Naming a Trust as IRA Beneficiary

Trusts are used to accomplish a variety of objectives in estate planning and retirement income strategies. There are different kinds of trusts and many ways to use trusts. Most individuals will require the assistance of a tax or legal advisor to establish a trust. In general, a trust is used to transfer legal title of property to a trustee who holds and manages the property for the benefit of a third party, referred to as the trust beneficiary. Certain kinds of trusts can be used to minimize gift and estate taxes while ensuring the assets are distributed as intended. Trusts are also sometimes used as a means of bypassing probate.

Trusts allow the individual establishing the trust (called the grantor) to control to some extent how the trust assets will be used in the future should the grantor become incapacitated or after their death. For example, a trust can be established with clear parameters guiding a trustee in how financial and other assets should be managed and disbursed to care for a spouse, minor children or children with special needs after the grantor dies. This removes the burden of investment decisions and property management from the shoulders of individuals who may not have the ability to handle those matters. The trustee managing the trust has a fiduciary obligation to manage the assets in the beneficiary’s best interests and in accordance with the terms specified in the trust agreement.

A trust is a separate legal entity and in most cases operates as a separate taxpayer with its own tax identification number and files its own tax return. When a trust is named as beneficiary of an IRA, payments from the IRA generally must be made into the trust and Form 1099-R reporting is generated in the name and tax identification number of the trust.

IRA Payment Options for Trust Beneficiaries

For purposes of beneficiary distribution options, a trust is treated as a non-individual and has limited options under the IRS tax rules.

•  If death occurred before the IRA owner’s required beginning date for taking required minimum distributions (RMDs) (generally April 1 of the year following the year the IRA owner reached age 70½), the trust must take distributions under the five-year rule.
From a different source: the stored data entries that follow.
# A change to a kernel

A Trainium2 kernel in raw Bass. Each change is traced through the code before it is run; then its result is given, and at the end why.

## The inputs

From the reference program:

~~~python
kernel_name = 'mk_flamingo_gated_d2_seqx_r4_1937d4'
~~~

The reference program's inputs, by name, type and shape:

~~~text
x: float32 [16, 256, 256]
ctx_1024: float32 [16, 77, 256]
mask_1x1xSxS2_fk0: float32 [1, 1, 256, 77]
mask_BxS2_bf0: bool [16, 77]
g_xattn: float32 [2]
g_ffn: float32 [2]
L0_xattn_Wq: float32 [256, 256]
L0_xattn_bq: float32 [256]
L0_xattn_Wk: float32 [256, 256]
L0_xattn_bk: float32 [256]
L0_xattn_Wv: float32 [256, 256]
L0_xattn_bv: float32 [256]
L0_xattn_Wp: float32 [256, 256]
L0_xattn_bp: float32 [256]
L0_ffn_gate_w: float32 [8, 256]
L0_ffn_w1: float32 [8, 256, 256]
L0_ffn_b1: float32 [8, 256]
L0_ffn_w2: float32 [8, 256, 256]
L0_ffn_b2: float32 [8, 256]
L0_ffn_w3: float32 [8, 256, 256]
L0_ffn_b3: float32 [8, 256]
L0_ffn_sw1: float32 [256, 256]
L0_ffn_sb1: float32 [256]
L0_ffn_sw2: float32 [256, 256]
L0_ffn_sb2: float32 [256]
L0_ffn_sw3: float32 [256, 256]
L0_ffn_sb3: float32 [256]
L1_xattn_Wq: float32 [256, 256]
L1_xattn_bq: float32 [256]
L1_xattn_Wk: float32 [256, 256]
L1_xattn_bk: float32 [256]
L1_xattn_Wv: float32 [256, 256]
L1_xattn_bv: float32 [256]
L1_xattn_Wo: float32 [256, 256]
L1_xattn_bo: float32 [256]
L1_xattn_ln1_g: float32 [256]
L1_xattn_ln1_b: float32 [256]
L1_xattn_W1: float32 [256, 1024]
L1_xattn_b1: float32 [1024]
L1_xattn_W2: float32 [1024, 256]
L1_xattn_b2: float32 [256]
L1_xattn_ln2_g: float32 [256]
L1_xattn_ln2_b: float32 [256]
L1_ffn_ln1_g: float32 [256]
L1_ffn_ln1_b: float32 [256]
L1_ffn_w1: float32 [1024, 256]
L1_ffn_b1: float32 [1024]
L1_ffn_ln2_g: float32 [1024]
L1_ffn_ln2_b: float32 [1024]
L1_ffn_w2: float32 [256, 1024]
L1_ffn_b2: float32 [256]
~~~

•  If death occurred on or after the required beginning date, the trust must take at least the minimum annual life expectancy payments, which will be based on the IRA owner’s remaining life expectancy.

The IRS has granted special permission to some spouses, who are the sole beneficiary of their spouse’s trust and trustee of the trust, to roll over inherited IRA assets directly into their own IRA rather than having payments made to the trust. This permission applies only to the specific taxpayers who requested a ruling from the IRS. If you have questions about this issue, seek legal counsel for advice on how to handle your specific situation.

Learn more about best practices when assigning a beneficiary here. strata-favicon

Exception to the rule

There is an exception to the general rule that deems a trust as a non-individual beneficiary. If the trust meets the requirements to be a “qualified” trust, the trust has more payment options.

•  If death occurred before the IRA owner’s required beginning date, a qualified trust may take distributions under the five-year rule or take life expectancy payments based on the life expectancy of the oldest beneficiary of the trust.

•  If death occurred on or after the required beginning date, a qualified trust may take life expectancy payments, based on the longer of the IRA owner’s life expectancy or the life expectancy of the oldest beneficiary of the trust.

Looking through the trust to the age of the oldest beneficiary of the trust may provide a much longer period over which payments may be made from the IRA to the trust, allowing IRA assets to grow tax-deferred.

•  For a trust to be qualified:

•  The trust must be valid under state law,

•  The provisions of the trust must become irrevocable upon death,

•  The trust must have identifiable beneficiaries, and

•  Either a copy of the trust agreement or a certification of the trust provisions must be provided to the IRA custodian by October 31 of the year following the year of death.

Individuals will typically engage an attorney to draft the trust document and ensure they are following the legal requirements that may vary from state to state. A tax advisor and financial advisor may also be engaged to assist with designing a broader tax and financial strategy, including evaluating investment options that would be appropriate for the trust.